*Task brief*
Reproduce word for word, from the entries below, the line with "12. Weighing. Arithmetic, indices, written", the line with "Current Instruction I-2264", and every line between them, and nothing more.

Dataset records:
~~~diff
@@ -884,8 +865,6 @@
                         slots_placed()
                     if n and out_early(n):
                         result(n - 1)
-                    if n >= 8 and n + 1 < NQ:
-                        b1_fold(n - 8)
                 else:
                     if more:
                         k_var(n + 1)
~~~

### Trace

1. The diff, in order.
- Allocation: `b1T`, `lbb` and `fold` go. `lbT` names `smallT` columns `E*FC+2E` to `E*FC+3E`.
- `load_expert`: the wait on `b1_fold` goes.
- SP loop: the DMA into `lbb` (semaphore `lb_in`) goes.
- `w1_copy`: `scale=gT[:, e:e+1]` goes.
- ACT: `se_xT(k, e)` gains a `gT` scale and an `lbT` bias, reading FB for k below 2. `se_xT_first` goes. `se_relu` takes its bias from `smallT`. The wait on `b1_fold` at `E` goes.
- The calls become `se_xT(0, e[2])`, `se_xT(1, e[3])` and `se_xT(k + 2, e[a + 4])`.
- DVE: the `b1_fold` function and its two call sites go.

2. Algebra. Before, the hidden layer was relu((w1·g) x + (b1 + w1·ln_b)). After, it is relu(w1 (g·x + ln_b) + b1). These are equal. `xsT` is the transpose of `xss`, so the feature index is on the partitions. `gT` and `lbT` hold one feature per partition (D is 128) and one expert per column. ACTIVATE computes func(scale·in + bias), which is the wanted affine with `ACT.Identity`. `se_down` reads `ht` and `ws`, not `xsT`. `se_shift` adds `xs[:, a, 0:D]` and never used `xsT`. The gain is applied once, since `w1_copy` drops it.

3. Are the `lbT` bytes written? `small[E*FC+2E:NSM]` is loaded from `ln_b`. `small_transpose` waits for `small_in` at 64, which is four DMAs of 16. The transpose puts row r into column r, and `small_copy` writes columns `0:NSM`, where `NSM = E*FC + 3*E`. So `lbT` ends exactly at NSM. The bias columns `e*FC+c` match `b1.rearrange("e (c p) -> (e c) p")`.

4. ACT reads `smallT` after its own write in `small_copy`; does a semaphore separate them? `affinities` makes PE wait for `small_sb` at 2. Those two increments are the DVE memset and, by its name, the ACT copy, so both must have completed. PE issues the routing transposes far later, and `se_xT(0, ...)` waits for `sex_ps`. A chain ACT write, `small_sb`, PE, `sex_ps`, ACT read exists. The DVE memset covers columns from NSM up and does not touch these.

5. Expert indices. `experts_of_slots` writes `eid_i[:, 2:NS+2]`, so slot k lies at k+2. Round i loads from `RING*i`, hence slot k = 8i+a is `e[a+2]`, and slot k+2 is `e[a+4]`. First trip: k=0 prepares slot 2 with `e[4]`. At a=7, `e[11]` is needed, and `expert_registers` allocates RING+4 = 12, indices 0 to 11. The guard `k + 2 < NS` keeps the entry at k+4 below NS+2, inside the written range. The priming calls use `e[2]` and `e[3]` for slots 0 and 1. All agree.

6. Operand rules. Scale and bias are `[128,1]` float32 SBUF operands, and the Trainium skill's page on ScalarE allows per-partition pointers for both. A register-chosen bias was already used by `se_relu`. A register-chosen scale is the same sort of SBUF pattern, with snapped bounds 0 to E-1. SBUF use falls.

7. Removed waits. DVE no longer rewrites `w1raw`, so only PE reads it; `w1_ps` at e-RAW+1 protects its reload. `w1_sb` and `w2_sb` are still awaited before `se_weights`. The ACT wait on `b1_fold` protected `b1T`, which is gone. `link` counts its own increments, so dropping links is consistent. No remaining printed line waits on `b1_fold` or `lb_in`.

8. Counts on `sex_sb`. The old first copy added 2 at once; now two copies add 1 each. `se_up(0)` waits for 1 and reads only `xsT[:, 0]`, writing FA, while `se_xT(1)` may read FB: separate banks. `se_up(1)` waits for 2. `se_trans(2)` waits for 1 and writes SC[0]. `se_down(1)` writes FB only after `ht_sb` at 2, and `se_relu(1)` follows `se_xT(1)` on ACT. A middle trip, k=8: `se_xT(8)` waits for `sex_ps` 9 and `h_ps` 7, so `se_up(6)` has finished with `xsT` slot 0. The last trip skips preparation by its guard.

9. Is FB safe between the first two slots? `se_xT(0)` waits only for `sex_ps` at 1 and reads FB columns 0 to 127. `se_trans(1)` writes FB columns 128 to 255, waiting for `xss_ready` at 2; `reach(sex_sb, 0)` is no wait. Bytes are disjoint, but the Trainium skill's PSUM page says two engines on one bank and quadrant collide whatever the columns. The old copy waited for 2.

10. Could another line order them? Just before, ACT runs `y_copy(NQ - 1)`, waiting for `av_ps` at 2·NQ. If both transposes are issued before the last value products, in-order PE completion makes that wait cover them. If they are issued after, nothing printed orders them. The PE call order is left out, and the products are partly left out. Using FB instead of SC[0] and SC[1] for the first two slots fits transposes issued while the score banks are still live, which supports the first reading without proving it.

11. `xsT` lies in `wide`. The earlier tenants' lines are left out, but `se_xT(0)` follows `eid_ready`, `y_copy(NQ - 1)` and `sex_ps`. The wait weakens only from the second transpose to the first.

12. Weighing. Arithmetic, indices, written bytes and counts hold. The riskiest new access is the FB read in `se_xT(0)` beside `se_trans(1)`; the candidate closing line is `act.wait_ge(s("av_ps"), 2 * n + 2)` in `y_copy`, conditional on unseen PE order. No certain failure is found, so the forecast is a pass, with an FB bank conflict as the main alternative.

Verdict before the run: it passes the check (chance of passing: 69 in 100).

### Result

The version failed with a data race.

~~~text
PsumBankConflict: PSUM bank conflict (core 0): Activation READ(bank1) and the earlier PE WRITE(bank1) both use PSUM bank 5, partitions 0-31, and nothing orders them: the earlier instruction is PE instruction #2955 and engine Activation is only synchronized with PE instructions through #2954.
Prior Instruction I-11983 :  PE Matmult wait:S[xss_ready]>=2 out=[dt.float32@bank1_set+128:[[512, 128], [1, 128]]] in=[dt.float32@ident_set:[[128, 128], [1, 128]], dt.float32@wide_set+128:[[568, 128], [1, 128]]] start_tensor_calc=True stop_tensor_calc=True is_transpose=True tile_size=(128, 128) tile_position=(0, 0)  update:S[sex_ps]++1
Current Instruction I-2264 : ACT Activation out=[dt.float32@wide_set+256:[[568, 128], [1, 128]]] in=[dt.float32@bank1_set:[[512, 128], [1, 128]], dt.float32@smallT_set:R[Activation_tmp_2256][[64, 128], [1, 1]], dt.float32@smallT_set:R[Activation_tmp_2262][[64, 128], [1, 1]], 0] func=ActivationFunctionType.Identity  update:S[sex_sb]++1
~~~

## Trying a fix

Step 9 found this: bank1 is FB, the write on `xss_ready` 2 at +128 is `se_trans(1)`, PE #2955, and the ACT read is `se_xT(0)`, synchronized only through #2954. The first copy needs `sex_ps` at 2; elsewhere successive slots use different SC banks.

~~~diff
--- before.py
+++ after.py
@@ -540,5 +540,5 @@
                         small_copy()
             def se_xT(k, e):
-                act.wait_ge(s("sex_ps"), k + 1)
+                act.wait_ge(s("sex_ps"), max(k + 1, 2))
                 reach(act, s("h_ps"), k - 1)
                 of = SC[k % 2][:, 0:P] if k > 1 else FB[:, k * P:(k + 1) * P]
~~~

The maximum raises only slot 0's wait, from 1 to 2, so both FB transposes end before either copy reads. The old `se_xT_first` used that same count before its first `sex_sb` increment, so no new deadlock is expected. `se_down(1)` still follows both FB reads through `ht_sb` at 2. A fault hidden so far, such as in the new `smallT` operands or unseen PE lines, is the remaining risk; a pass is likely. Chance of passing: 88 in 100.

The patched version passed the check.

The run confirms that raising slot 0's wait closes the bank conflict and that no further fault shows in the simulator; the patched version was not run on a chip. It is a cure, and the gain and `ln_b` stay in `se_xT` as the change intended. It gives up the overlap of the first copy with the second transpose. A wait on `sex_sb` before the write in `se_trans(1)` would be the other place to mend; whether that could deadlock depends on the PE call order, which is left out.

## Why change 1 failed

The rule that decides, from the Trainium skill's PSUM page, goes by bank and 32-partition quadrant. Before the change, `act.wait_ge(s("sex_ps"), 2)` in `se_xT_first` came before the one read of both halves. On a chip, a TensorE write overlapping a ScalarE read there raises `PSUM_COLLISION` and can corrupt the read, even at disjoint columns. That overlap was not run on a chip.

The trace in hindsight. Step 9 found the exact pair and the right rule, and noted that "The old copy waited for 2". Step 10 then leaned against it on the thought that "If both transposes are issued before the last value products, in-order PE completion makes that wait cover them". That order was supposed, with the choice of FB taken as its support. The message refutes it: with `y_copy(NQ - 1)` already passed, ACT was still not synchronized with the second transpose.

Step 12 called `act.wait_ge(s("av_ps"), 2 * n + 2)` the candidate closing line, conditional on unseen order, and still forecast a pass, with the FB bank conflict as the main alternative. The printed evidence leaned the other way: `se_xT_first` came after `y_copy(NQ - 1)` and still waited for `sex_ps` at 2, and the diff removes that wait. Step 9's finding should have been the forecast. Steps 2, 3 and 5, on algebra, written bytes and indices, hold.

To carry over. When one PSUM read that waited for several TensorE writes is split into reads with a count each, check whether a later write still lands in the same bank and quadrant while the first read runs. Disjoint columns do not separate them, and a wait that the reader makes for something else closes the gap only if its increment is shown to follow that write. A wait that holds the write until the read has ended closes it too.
...
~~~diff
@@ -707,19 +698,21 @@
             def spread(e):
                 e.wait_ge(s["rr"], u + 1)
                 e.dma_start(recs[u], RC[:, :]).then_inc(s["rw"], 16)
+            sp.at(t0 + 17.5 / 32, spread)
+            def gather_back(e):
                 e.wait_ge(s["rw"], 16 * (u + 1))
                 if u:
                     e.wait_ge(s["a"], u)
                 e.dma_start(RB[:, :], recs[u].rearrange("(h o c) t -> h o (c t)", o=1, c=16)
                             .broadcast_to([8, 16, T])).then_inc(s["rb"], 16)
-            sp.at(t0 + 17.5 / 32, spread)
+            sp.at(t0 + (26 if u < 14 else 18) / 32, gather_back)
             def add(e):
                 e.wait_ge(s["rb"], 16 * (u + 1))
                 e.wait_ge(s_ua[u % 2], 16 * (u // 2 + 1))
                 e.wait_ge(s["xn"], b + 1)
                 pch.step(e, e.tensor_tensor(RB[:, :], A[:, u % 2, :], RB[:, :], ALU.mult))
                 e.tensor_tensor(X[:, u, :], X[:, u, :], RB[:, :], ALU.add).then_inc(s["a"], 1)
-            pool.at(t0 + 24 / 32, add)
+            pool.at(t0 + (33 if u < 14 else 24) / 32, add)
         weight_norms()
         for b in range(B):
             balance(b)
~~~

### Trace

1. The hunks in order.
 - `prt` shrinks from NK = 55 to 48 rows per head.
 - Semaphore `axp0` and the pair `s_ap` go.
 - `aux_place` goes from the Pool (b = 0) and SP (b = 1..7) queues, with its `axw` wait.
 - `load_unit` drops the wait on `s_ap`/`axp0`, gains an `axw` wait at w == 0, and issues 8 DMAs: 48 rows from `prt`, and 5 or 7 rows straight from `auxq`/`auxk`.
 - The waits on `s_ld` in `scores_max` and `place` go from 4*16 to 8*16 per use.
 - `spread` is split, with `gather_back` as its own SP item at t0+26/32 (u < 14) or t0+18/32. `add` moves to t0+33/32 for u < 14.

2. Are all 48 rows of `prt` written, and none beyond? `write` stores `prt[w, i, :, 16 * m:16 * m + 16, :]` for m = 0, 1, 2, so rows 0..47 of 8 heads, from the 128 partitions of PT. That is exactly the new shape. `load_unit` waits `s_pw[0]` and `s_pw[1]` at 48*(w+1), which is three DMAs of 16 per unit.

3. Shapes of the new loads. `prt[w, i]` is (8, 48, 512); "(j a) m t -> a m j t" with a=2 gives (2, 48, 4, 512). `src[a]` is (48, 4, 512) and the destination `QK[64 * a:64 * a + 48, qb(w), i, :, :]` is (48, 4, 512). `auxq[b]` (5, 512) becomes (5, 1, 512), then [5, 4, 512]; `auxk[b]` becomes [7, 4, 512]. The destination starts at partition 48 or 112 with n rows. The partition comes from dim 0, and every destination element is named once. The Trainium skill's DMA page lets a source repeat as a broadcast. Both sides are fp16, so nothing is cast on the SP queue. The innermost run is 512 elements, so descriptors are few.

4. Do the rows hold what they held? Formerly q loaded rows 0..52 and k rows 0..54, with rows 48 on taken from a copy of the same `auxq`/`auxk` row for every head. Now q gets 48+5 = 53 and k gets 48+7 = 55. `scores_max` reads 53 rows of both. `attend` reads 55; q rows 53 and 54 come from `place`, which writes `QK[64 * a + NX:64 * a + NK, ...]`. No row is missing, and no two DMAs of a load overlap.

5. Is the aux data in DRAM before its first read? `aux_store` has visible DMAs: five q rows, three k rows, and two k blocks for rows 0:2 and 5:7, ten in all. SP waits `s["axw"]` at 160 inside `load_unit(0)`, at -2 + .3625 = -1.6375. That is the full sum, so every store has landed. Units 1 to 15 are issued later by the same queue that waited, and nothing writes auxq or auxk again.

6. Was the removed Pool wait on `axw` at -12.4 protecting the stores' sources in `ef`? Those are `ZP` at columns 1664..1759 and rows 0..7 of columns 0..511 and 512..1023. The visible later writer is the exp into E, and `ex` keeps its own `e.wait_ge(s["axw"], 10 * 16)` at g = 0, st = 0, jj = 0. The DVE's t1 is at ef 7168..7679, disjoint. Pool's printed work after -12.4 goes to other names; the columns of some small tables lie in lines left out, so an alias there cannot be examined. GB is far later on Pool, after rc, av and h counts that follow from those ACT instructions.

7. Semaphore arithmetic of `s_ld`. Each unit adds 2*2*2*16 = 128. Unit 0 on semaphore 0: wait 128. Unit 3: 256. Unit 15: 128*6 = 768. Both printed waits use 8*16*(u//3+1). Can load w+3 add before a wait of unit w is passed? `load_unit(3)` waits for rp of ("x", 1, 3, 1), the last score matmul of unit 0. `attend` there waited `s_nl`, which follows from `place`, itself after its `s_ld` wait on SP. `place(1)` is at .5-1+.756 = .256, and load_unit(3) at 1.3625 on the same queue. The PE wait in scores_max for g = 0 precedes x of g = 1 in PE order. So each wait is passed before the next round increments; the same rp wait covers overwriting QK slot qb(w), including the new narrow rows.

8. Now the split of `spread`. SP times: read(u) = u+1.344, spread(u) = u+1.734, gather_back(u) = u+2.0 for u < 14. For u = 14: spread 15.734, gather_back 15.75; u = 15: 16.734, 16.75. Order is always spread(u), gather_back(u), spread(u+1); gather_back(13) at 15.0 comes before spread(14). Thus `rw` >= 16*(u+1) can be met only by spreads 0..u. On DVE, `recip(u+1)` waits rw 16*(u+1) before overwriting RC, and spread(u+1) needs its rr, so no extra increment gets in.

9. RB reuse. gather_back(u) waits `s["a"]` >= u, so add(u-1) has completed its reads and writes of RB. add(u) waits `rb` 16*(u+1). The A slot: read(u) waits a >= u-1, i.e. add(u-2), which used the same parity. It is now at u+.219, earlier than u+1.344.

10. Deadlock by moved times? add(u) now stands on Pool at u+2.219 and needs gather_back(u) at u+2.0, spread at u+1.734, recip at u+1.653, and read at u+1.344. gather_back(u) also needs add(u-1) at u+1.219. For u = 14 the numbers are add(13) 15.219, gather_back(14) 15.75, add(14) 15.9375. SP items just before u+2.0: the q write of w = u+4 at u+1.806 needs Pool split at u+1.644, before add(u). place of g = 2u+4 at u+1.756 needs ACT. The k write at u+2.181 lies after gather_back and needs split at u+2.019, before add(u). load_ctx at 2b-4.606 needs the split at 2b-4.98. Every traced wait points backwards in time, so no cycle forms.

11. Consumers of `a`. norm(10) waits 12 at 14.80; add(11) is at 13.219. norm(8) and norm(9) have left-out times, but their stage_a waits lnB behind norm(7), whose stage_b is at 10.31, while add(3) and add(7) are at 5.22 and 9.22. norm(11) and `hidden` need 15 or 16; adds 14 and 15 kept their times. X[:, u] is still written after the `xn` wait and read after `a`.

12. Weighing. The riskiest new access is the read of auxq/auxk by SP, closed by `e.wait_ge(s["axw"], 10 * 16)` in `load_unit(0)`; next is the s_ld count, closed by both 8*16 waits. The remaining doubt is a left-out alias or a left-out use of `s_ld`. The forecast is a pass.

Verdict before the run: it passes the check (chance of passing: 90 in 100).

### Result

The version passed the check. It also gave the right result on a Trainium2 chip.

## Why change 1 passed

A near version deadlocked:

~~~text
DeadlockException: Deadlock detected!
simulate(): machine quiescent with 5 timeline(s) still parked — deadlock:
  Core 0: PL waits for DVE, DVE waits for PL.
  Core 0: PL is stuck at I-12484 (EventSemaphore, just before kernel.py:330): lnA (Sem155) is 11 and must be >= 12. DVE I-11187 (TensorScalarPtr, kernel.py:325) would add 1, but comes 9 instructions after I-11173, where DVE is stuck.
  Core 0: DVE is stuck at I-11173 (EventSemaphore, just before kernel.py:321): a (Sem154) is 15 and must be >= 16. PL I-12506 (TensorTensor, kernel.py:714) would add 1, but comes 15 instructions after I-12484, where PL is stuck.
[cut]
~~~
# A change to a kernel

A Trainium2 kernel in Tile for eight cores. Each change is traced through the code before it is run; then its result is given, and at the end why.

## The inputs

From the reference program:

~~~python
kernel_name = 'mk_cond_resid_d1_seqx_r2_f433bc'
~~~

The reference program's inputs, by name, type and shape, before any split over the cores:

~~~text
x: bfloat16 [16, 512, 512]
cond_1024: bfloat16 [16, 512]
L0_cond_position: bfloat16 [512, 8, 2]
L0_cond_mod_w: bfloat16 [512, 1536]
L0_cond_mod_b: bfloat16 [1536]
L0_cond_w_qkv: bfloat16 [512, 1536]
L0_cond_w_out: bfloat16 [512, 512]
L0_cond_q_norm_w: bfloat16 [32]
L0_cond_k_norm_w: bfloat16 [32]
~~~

*Solution*
12. Weighing. Arithmetic, indices, written bytes and counts hold. The riskiest new access is the FB read in `se_xT(0)` beside `se_trans(1)`; the candidate closing line is `act.wait_ge(s("av_ps"), 2 * n + 2)` in `y_copy`, conditional on unseen PE order. No certain failure is found, so the forecast is a pass, with an FB bank conflict as the main alternative.

Verdict before the run: it passes the check (chance of passing: 69 in 100).

### Result

The version failed with a data race.

~~~text
PsumBankConflict: PSUM bank conflict (core 0): Activation READ(bank1) and the earlier PE WRITE(bank1) both use PSUM bank 5, partitions 0-31, and nothing orders them: the earlier instruction is PE instruction #2955 and engine Activation is only synchronized with PE instructions through #2954.
Prior Instruction I-11983 :  PE Matmult wait:S[xss_ready]>=2 out=[dt.float32@bank1_set+128:[[512, 128], [1, 128]]] in=[dt.float32@ident_set:[[128, 128], [1, 128]], dt.float32@wide_set+128:[[568, 128], [1, 128]]] start_tensor_calc=True stop_tensor_calc=True is_transpose=True tile_size=(128, 128) tile_position=(0, 0)  update:S[sex_ps]++1
Current Instruction I-2264 : ACT Activation out=[dt.float32@wide_set+256:[[568, 128], [1, 128]]] in=[dt.float32@bank1_set:[[512, 128], [1, 128]], dt.float32@smallT_set:R[Activation_tmp_2256][[64, 128], [1, 1]], dt.float32@smallT_set:R[Activation_tmp_2262][[64, 128], [1, 1]], 0] func=ActivationFunctionType.Identity  update:S[sex_sb]++1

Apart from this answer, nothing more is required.